→ **Available data**
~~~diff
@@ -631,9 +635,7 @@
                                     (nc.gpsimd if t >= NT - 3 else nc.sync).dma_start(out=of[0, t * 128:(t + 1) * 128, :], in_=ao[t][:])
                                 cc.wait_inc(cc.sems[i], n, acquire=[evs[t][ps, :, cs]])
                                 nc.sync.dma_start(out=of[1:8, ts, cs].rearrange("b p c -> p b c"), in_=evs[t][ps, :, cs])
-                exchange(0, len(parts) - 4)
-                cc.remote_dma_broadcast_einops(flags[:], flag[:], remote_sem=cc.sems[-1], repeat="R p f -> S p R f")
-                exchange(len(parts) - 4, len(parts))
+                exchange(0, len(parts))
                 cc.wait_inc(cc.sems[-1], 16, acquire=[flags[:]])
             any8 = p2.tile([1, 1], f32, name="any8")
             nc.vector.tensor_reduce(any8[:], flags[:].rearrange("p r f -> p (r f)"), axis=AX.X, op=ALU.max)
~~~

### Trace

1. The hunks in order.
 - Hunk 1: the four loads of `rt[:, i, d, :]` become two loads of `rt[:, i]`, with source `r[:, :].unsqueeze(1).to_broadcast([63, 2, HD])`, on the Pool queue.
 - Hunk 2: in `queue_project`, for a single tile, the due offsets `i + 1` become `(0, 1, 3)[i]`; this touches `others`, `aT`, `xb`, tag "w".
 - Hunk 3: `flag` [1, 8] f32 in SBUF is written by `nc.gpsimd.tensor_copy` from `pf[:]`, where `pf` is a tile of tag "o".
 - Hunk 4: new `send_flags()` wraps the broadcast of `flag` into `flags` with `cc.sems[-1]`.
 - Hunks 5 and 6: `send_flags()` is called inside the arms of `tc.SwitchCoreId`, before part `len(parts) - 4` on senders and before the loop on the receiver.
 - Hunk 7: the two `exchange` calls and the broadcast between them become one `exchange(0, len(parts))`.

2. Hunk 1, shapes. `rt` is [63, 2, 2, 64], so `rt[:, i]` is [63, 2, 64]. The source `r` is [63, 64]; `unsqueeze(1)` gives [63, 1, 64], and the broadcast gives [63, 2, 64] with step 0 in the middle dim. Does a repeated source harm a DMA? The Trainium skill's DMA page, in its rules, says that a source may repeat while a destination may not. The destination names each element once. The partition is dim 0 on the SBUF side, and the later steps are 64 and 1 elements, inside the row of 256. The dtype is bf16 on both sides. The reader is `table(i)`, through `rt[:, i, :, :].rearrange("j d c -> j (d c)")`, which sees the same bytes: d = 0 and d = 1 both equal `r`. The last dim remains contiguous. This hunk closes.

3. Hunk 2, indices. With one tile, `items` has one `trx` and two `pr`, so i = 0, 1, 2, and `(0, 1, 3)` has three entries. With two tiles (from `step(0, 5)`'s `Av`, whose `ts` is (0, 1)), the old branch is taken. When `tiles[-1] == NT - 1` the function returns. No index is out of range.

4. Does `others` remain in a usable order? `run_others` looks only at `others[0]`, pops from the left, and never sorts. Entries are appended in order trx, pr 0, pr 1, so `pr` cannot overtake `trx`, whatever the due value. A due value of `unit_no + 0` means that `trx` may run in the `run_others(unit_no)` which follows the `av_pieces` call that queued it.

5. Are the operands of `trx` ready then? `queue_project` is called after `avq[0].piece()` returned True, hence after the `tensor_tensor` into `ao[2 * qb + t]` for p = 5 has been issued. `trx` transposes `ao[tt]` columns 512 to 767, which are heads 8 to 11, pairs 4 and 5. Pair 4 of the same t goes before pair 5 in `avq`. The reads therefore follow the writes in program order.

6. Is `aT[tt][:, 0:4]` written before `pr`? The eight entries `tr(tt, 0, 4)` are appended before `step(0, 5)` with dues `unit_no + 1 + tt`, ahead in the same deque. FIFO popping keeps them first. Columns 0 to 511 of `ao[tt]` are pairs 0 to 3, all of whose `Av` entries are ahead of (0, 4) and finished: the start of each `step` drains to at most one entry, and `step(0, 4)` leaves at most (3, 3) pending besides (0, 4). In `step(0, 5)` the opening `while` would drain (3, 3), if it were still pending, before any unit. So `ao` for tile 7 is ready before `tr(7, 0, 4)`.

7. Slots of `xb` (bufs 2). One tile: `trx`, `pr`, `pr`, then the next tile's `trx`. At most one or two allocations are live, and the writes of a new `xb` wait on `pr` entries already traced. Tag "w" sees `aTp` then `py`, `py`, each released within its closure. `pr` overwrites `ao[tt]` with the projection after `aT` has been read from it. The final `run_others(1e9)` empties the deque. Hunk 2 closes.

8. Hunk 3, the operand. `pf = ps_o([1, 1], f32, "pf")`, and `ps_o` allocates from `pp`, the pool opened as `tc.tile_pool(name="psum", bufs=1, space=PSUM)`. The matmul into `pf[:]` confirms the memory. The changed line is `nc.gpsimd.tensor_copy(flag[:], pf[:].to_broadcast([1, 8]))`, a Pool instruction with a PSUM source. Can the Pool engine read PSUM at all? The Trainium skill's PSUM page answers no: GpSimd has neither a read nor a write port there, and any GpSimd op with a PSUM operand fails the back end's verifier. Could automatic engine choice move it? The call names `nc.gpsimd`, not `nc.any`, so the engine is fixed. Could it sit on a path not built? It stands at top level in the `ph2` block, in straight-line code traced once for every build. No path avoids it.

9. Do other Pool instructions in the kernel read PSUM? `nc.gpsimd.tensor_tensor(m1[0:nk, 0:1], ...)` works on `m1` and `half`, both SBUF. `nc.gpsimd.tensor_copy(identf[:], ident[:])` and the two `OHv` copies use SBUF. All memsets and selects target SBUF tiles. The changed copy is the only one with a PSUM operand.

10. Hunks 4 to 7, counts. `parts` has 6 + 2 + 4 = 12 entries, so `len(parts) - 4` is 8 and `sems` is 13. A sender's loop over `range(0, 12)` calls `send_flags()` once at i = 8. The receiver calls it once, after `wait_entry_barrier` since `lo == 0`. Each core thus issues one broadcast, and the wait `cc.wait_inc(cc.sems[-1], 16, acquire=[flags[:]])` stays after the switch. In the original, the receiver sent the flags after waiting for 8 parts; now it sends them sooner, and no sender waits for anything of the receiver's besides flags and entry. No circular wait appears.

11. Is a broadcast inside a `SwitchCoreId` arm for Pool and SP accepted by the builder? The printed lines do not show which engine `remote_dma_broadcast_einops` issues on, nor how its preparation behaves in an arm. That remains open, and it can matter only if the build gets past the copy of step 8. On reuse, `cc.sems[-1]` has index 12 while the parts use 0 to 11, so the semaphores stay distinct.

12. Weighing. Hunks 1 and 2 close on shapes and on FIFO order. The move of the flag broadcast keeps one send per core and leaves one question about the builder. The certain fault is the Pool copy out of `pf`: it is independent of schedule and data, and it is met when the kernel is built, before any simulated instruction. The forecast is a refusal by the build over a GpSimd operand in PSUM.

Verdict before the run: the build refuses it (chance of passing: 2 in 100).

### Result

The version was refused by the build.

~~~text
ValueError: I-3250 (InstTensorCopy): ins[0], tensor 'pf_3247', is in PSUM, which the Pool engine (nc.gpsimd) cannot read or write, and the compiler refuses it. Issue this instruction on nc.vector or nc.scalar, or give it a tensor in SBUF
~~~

→ **Task to carry out**
Retype the records in full. Keep every line identical to the original.

→ **Task answer**
~~~diff
@@ -631,9 +635,7 @@
                                     (nc.gpsimd if t >= NT - 3 else nc.sync).dma_start(out=of[0, t * 128:(t + 1) * 128, :], in_=ao[t][:])
                                 cc.wait_inc(cc.sems[i], n, acquire=[evs[t][ps, :, cs]])
                                 nc.sync.dma_start(out=of[1:8, ts, cs].rearrange("b p c -> p b c"), in_=evs[t][ps, :, cs])
-                exchange(0, len(parts) - 4)
-                cc.remote_dma_broadcast_einops(flags[:], flag[:], remote_sem=cc.sems[-1], repeat="R p f -> S p R f")
-                exchange(len(parts) - 4, len(parts))
+                exchange(0, len(parts))
                 cc.wait_inc(cc.sems[-1], 16, acquire=[flags[:]])
             any8 = p2.tile([1, 1], f32, name="any8")
             nc.vector.tensor_reduce(any8[:], flags[:].rearrange("p r f -> p (r f)"), axis=AX.X, op=ALU.max)
~~~

### Trace

1. The hunks in order.
 - Hunk 1: the four loads of `rt[:, i, d, :]` become two loads of `rt[:, i]`, with source `r[:, :].unsqueeze(1).to_broadcast([63, 2, HD])`, on the Pool queue.
 - Hunk 2: in `queue_project`, for a single tile, the due offsets `i + 1` become `(0, 1, 3)[i]`; this touches `others`, `aT`, `xb`, tag "w".
 - Hunk 3: `flag` [1, 8] f32 in SBUF is written by `nc.gpsimd.tensor_copy` from `pf[:]`, where `pf` is a tile of tag "o".
 - Hunk 4: new `send_flags()` wraps the broadcast of `flag` into `flags` with `cc.sems[-1]`.
 - Hunks 5 and 6: `send_flags()` is called inside the arms of `tc.SwitchCoreId`, before part `len(parts) - 4` on senders and before the loop on the receiver.
 - Hunk 7: the two `exchange` calls and the broadcast between them become one `exchange(0, len(parts))`.

2. Hunk 1, shapes. `rt` is [63, 2, 2, 64], so `rt[:, i]` is [63, 2, 64]. The source `r` is [63, 64]; `unsqueeze(1)` gives [63, 1, 64], and the broadcast gives [63, 2, 64] with step 0 in the middle dim. Does a repeated source harm a DMA? The Trainium skill's DMA page, in its rules, says that a source may repeat while a destination may not. The destination names each element once. The partition is dim 0 on the SBUF side, and the later steps are 64 and 1 elements, inside the row of 256. The dtype is bf16 on both sides. The reader is `table(i)`, through `rt[:, i, :, :].rearrange("j d c -> j (d c)")`, which sees the same bytes: d = 0 and d = 1 both equal `r`. The last dim remains contiguous. This hunk closes.

3. Hunk 2, indices. With one tile, `items` has one `trx` and two `pr`, so i = 0, 1, 2, and `(0, 1, 3)` has three entries. With two tiles (from `step(0, 5)`'s `Av`, whose `ts` is (0, 1)), the old branch is taken. When `tiles[-1] == NT - 1` the function returns. No index is out of range.

4. Does `others` remain in a usable order? `run_others` looks only at `others[0]`, pops from the left, and never sorts. Entries are appended in order trx, pr 0, pr 1, so `pr` cannot overtake `trx`, whatever the due value. A due value of `unit_no + 0` means that `trx` may run in the `run_others(unit_no)` which follows the `av_pieces` call that queued it.

5. Are the operands of `trx` ready then? `queue_project` is called after `avq[0].piece()` returned True, hence after the `tensor_tensor` into `ao[2 * qb + t]` for p = 5 has been issued. `trx` transposes `ao[tt]` columns 512 to 767, which are heads 8 to 11, pairs 4 and 5. Pair 4 of the same t goes before pair 5 in `avq`. The reads therefore follow the writes in program order.

6. Is `aT[tt][:, 0:4]` written before `pr`? The eight entries `tr(tt, 0, 4)` are appended before `step(0, 5)` with dues `unit_no + 1 + tt`, ahead in the same deque. FIFO popping keeps them first. Columns 0 to 511 of `ao[tt]` are pairs 0 to 3, all of whose `Av` entries are ahead of (0, 4) and finished: the start of each `step` drains to at most one entry, and `step(0, 4)` leaves at most (3, 3) pending besides (0, 4). In `step(0, 5)` the opening `while` would drain (3, 3), if it were still pending, before any unit. So `ao` for tile 7 is ready before `tr(7, 0, 4)`.

7. Slots of `xb` (bufs 2). One tile: `trx`, `pr`, `pr`, then the next tile's `trx`. At most one or two allocations are live, and the writes of a new `xb` wait on `pr` entries already traced. Tag "w" sees `aTp` then `py`, `py`, each released within its closure. `pr` overwrites `ao[tt]` with the projection after `aT` has been read from it. The final `run_others(1e9)` empties the deque. Hunk 2 closes.

8. Hunk 3, the operand. `pf = ps_o([1, 1], f32, "pf")`, and `ps_o` allocates from `pp`, the pool opened as `tc.tile_pool(name="psum", bufs=1, space=PSUM)`. The matmul into `pf[:]` confirms the memory. The changed line is `nc.gpsimd.tensor_copy(flag[:], pf[:].to_broadcast([1, 8]))`, a Pool instruction with a PSUM source. Can the Pool engine read PSUM at all? The Trainium skill's PSUM page answers no: GpSimd has neither a read nor a write port there, and any GpSimd op with a PSUM operand fails the back end's verifier. Could automatic engine choice move it? The call names `nc.gpsimd`, not `nc.any`, so the engine is fixed. Could it sit on a path not built? It stands at top level in the `ph2` block, in straight-line code traced once for every build. No path avoids it.

9. Do other Pool instructions in the kernel read PSUM? `nc.gpsimd.tensor_tensor(m1[0:nk, 0:1], ...)` works on `m1` and `half`, both SBUF. `nc.gpsimd.tensor_copy(identf[:], ident[:])` and the two `OHv` copies use SBUF. All memsets and selects target SBUF tiles. The changed copy is the only one with a PSUM operand.

10. Hunks 4 to 7, counts. `parts` has 6 + 2 + 4 = 12 entries, so `len(parts) - 4` is 8 and `sems` is 13. A sender's loop over `range(0, 12)` calls `send_flags()` once at i = 8. The receiver calls it once, after `wait_entry_barrier` since `lo == 0`. Each core thus issues one broadcast, and the wait `cc.wait_inc(cc.sems[-1], 16, acquire=[flags[:]])` stays after the switch. In the original, the receiver sent the flags after waiting for 8 parts; now it sends them sooner, and no sender waits for anything of the receiver's besides flags and entry. No circular wait appears.

11. Is a broadcast inside a `SwitchCoreId` arm for Pool and SP accepted by the builder? The printed lines do not show which engine `remote_dma_broadcast_einops` issues on, nor how its preparation behaves in an arm. That remains open, and it can matter only if the build gets past the copy of step 8. On reuse, `cc.sems[-1]` has index 12 while the parts use 0 to 11, so the semaphores stay distinct.

12. Weighing. Hunks 1 and 2 close on shapes and on FIFO order. The move of the flag broadcast keeps one send per core and leaves one question about the builder. The certain fault is the Pool copy out of `pf`: it is independent of schedule and data, and it is met when the kernel is built, before any simulated instruction. The forecast is a refusal by the build over a GpSimd operand in PSUM.

Verdict before the run: the build refuses it (chance of passing: 2 in 100).

### Result

The version was refused by the build.

~~~text
ValueError: I-3250 (InstTensorCopy): ins[0], tensor 'pf_3247', is in PSUM, which the Pool engine (nc.gpsimd) cannot read or write, and the compiler refuses it. Issue this instruction on nc.vector or nc.scalar, or give it a tensor in SBUF
~~~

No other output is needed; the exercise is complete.